§ **Prompt**: The expected output is every line from the one containing "import zlib" to the end of the data below, exactly, and no other line.

━━━━━━━━━━━━━━━━━━━━

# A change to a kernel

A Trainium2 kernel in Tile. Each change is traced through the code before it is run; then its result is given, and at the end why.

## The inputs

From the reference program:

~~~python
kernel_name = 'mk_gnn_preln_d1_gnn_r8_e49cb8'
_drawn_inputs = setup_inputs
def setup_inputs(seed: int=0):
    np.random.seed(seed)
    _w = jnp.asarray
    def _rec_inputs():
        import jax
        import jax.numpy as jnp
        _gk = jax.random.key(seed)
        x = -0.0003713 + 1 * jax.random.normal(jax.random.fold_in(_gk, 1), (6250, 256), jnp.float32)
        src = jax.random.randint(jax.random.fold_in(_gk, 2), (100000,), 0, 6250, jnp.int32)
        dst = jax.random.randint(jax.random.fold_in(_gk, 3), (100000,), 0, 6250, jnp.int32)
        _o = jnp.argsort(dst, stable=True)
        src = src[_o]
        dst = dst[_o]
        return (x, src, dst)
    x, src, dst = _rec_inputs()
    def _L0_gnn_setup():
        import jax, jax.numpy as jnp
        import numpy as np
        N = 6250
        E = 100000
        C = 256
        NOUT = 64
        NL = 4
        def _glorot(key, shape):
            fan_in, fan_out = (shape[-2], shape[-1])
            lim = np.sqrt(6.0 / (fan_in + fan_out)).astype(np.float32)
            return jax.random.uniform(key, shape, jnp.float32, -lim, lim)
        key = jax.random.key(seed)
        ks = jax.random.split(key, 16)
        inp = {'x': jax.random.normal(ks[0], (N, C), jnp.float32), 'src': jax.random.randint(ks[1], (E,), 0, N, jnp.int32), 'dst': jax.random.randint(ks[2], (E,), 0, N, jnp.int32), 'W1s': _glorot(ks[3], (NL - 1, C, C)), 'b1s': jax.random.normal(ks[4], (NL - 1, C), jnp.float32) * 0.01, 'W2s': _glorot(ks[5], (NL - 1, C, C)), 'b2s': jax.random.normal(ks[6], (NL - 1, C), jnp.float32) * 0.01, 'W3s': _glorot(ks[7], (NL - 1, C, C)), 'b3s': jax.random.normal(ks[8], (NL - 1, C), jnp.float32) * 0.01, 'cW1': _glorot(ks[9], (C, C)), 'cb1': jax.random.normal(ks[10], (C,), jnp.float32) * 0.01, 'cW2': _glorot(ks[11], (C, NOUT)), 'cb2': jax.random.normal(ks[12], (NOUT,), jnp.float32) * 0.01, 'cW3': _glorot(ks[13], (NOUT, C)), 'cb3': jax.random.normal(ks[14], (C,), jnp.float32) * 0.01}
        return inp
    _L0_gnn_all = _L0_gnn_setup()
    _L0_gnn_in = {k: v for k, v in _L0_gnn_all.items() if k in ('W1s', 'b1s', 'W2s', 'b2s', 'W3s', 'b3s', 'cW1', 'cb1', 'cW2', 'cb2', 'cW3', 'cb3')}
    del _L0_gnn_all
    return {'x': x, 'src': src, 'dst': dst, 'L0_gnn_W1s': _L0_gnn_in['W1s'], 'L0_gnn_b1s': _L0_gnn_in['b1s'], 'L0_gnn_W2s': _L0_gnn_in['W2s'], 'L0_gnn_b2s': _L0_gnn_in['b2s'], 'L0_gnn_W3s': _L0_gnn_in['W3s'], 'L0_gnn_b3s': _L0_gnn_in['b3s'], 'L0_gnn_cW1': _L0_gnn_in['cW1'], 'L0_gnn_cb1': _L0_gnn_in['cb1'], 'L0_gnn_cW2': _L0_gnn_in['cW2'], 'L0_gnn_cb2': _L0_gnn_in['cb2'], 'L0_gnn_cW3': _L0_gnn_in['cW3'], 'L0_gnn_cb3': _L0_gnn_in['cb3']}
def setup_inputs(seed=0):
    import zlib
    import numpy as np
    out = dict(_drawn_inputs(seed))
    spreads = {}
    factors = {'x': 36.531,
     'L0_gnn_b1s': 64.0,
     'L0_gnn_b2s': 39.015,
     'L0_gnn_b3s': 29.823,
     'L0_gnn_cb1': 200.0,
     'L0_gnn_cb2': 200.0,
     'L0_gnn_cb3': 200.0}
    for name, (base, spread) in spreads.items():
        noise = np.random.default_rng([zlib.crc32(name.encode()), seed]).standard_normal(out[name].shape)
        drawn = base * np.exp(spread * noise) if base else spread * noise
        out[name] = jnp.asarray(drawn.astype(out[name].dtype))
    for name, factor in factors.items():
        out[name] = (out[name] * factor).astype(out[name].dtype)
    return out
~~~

━━━━━━━━━━━━━━━━━━━━

§ **Output of the task**:
    import zlib
    import numpy as np
    out = dict(_drawn_inputs(seed))
    spreads = {}
    factors = {'x': 36.531,
     'L0_gnn_b1s': 64.0,
     'L0_gnn_b2s': 39.015,
     'L0_gnn_b3s': 29.823,
     'L0_gnn_cb1': 200.0,
     'L0_gnn_cb2': 200.0,
     'L0_gnn_cb3': 200.0}
    for name, (base, spread) in spreads.items():
        noise = np.random.default_rng([zlib.crc32(name.encode()), seed]).standard_normal(out[name].shape)
        drawn = base * np.exp(spread * noise) if base else spread * noise
        out[name] = jnp.asarray(drawn.astype(out[name].dtype))
    for name, factor in factors.items():
        out[name] = (out[name] * factor).astype(out[name].dtype)
    return out
~~~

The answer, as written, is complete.